Le café du matin apporte bien plus que de la caféine, il permet aussi de prendre sa dose de sucre, d’humour, de haine et d’optimisme. Du prix du gaz à mai 68 tout y passe et les habitués restent.

Sur le zinc, Le Parisien est jamais bien loin, marqué par la journée, entre le café, la bière et le bic des turfistes. Le journal du peuple, du « petit peuple », celui qui fait vivre la machine, qui fout du charbon dans la chaudière et qui le soir venu se rêve en patron, gentleman ou footballeur. En médecine comme en bistrologie c’est pourtant d’ici que la température se prend. Au cul de la bête, les coudes dans les cacahuètes.

« 27 euros, ils se foutent vraiment de notre gueule, je les gagne pas comme ça moi ». Cette année encore le gaz augmente, parmi d’autres factures, mais le gaz ça compte. Comme l’électricité, les impôts, le tabac, la bouffe…la vie en somme. Le demi pourrait augmenter qu’il y aurait plus de bruits au début, mais la discussion retomberait toujours sur ces pattes : l’Etat et cette « révolution » qui gronde.

Tous les matins, Martine vient prendre la température, achète les cigarettes pour les voisins en petite monnaie, fait 2-3 courses, puis repart avec ses béquilles. Elle réapparaît toujours sur les coups de midi, l’heure du « p’tit blanc », celui qu’elle finit par absorber en quantité au fil de sa journée d’éclopée.

« Je peux te dire que par rapport à ce qui va venir, mai 68 c’était rien ». Elle promet des « morts à la pelle » aussi. Parce que c’est « plus possible ». Tout serait donc fait pour l’emmerder, sa patte, la vie chère et les 27 euros de gaz supplémentaires. L’auditoire est acquis, pas besoin d’être conquis ; la nuance ne se fait plus. Il y a bien Lucette, 80 ans bien passés, qui tempère un peu, mais du haut de 1mètre 50 on l’entend à peine. Pourtant elle est assez radicale, mais trop optimiste pour être crédible peut-être. « Plaignez-vous, moi j’ai connu la dictature, ici au moins on est libre, les jeunes ont pas de boulots, mais ils sont libres ». Mussolini est loin, mais le fascisme sert toujours de mètre étalon.

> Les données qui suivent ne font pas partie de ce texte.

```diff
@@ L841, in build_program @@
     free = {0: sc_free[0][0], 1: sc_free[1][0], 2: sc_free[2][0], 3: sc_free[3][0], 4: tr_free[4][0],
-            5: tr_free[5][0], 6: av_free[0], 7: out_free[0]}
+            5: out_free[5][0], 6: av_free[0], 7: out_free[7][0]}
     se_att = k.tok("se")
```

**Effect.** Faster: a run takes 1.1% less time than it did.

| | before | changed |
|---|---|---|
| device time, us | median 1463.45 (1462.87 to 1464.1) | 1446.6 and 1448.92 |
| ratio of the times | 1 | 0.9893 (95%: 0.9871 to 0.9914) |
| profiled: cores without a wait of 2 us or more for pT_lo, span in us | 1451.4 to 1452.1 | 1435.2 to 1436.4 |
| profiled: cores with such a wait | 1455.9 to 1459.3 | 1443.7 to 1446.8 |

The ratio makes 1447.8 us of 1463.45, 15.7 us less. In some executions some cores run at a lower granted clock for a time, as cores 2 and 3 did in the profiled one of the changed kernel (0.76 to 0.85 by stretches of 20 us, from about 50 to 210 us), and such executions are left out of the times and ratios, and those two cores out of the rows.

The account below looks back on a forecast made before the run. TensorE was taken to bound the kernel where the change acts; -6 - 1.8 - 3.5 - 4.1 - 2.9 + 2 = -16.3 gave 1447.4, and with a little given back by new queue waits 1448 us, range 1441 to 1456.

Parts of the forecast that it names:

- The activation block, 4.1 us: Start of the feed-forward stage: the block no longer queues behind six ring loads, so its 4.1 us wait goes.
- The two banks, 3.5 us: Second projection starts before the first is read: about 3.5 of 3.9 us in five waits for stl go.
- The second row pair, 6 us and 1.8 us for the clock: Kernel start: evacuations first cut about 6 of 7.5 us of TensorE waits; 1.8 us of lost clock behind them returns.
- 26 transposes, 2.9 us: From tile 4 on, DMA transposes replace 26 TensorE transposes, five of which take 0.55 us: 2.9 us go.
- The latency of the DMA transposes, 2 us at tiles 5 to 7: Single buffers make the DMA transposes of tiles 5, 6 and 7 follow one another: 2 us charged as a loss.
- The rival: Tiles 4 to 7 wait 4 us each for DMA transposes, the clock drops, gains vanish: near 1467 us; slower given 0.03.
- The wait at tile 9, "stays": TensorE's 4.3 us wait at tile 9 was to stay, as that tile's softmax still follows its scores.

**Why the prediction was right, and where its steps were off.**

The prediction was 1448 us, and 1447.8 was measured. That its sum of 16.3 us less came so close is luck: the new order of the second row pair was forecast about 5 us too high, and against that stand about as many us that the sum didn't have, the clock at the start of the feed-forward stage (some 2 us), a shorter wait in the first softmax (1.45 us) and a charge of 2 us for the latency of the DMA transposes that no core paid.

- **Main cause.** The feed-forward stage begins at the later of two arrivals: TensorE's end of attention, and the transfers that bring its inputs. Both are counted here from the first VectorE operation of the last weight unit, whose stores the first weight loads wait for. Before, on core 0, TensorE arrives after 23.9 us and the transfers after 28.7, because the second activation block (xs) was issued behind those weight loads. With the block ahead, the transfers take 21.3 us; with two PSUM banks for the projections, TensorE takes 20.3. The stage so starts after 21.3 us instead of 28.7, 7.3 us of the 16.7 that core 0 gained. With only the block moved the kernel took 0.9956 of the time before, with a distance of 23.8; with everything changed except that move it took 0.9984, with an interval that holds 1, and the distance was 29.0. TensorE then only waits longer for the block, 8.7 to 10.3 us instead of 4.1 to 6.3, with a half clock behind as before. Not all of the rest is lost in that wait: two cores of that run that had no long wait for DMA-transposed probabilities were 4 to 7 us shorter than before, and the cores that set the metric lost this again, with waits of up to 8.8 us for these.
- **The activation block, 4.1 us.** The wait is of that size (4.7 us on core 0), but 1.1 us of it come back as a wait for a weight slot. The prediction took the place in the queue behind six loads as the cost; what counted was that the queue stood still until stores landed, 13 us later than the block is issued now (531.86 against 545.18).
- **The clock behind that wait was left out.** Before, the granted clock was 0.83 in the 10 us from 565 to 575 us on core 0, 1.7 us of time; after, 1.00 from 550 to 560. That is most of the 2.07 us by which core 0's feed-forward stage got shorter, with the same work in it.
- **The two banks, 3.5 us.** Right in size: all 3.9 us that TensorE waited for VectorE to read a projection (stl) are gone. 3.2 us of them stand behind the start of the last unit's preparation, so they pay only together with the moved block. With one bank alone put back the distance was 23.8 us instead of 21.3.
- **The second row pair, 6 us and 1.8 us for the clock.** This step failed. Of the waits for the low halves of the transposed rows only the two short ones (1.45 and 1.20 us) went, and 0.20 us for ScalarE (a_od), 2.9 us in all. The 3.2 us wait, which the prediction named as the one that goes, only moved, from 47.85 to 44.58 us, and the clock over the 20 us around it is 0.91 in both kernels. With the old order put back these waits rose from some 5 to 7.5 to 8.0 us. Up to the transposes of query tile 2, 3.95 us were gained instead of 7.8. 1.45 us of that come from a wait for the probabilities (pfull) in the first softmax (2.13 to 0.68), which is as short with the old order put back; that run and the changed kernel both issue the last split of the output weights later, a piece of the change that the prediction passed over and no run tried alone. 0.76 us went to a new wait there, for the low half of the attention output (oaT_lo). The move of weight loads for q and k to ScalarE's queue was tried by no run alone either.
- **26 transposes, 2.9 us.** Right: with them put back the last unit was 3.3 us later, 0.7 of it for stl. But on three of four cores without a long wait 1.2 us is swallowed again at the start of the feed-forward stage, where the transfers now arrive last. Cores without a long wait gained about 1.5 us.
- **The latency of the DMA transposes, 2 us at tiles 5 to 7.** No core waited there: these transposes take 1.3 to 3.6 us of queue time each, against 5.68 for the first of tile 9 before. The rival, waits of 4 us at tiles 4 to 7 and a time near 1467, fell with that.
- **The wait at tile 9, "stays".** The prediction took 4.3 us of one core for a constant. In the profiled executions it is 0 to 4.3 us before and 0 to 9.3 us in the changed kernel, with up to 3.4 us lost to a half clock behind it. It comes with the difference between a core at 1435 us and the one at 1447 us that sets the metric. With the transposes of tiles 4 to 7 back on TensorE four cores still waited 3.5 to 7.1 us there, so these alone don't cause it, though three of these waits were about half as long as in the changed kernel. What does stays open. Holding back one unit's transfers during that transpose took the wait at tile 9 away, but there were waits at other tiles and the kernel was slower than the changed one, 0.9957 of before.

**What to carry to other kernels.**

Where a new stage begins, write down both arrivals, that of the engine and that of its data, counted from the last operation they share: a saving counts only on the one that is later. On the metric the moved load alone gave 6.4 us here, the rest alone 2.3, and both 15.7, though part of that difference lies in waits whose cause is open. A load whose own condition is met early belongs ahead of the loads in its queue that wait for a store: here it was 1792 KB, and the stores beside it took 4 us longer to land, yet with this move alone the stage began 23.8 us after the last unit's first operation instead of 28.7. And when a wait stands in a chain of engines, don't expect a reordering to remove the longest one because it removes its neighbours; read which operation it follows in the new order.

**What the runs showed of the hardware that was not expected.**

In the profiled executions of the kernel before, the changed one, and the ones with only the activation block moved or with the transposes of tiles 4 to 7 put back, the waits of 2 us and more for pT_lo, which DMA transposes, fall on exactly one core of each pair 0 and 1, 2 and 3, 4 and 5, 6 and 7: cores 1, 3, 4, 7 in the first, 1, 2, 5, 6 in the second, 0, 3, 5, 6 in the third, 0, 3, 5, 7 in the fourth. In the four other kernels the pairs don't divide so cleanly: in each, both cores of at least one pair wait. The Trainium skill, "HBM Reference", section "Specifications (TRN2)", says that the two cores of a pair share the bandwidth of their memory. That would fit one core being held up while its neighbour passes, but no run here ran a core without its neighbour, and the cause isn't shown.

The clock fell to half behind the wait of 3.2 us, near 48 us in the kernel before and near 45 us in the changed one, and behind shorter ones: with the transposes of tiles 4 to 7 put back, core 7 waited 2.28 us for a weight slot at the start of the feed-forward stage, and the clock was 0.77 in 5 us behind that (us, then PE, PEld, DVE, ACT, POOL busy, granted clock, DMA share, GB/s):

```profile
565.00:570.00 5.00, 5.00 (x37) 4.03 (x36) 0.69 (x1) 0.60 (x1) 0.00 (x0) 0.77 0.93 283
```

Victor, traîne le matin dans un rade, un peu plus loin. À 85 ans il a lui aussi connu la dictature, mais celle de Salazar. Il ne s’appelle pas Victor, mais conserve cette coquetterie. Lui aussi trouve que ça tourne pas rond, encore plus maintenant, même s’il est propriétaire et financièrement à l’abri, il ne comprend pas. Alors il vote FN, parce que les autres « c’est des cons qui font rien ». Arrivé en France  à la fin des années 60, il est entré au Parti. « Les copains m’ont dit que les communistes me trouveraient du travail ».

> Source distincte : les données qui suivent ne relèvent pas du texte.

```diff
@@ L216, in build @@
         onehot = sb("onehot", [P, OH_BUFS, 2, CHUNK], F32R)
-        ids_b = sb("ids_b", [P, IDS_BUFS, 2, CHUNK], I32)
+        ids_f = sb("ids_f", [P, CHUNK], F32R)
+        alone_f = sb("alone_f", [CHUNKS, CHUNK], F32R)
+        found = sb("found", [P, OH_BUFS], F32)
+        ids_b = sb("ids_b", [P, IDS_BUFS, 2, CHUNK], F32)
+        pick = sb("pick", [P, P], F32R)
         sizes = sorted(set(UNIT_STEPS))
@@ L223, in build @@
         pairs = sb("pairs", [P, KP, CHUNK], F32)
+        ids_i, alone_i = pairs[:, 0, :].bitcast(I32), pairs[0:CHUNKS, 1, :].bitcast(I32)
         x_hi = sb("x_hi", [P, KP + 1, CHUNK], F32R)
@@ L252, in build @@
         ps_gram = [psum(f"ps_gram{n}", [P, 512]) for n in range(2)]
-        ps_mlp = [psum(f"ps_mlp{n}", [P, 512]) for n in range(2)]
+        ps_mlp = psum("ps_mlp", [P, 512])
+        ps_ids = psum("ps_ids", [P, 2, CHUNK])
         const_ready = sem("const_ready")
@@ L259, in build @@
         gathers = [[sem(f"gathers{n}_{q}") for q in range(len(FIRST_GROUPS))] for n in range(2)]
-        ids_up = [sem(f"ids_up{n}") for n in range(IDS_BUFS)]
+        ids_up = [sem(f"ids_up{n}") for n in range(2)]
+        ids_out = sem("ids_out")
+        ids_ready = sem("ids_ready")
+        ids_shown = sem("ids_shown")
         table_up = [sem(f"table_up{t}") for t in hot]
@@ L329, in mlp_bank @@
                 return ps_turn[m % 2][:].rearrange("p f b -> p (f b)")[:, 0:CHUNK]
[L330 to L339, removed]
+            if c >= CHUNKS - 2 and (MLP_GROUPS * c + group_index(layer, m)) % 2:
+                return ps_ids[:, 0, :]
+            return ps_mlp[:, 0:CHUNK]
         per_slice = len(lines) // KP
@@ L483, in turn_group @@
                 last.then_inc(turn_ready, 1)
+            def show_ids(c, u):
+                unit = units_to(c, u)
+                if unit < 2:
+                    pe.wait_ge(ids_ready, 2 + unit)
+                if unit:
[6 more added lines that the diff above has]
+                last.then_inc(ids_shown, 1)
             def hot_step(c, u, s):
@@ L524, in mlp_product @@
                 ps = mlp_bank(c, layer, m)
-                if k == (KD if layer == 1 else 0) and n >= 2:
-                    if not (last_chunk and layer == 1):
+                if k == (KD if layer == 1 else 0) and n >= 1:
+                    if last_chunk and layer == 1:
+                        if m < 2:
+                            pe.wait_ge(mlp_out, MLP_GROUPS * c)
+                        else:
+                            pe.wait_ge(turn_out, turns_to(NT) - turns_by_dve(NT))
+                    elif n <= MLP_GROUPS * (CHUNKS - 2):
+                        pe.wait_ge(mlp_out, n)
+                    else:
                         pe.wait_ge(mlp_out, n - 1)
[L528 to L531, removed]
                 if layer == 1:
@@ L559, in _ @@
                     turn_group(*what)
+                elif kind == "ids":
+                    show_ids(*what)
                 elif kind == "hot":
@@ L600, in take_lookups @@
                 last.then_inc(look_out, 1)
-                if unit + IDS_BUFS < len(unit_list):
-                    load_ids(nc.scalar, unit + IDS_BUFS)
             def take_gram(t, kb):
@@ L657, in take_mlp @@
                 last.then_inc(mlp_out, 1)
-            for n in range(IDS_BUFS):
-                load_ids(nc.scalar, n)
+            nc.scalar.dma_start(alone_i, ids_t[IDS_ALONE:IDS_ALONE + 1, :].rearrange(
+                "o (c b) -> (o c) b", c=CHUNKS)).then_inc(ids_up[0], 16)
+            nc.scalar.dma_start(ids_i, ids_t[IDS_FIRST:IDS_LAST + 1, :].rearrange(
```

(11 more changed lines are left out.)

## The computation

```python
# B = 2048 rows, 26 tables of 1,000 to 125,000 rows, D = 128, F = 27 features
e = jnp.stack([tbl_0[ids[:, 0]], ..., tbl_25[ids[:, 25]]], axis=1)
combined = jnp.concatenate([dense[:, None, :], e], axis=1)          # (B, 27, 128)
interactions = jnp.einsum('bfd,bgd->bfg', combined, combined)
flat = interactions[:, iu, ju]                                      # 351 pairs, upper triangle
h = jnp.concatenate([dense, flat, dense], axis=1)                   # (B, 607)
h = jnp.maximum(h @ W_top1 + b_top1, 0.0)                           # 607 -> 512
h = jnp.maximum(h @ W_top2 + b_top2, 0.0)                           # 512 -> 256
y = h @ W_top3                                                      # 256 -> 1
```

« J’en ai trouvé, poursuit-il, puis j’ai collé des affiches que je ne comprenais pas, je savais pas lire le français ». Il est resté faire le ménage et l’homme à tout faire à la « télé » pendant plus de 15 ans, avant de déchirer sa carte du PC. « Marchais c’était un mec bien », mais maintenant « il y en a plus des comme lui ». Alors il vote FN, « parce que moi j’ai connu la dictature et que Marine Le Pen elle peut pas être pire que Salazar ».

Une logique implacable qui suscite peu de réactions dans le bar. La serveuse l’entend tous les matins et n’y prête plus l’oreille pourtant il fait du bruit et agit. Tous les matins Victor fait des sandwichs qu’il amène à quelques étudiants qui campent à Vincennes en tente, faute de logement décent. « Ca c’est dégueulasse, ça devrait pas exister ». Pourtant ils sont là, et hiver comme été il va porter des sandwichs à ces habitants des bois. Il croit lui aussi que la situation ne peut plus tenir. En attendant, il guette la fin, et adhère au programme d’extrême droite.

À la boulangerie, au marché, au bistrot…qu’ils grommellent ou râlent, ils ne se cachent plus et l’appellent « Marine ». Dans un climat tempéré, tout est histoire de saison et de température. Et c’est aussi cela la politique, l’art de gouverner avec les saisons et les factures de gaz.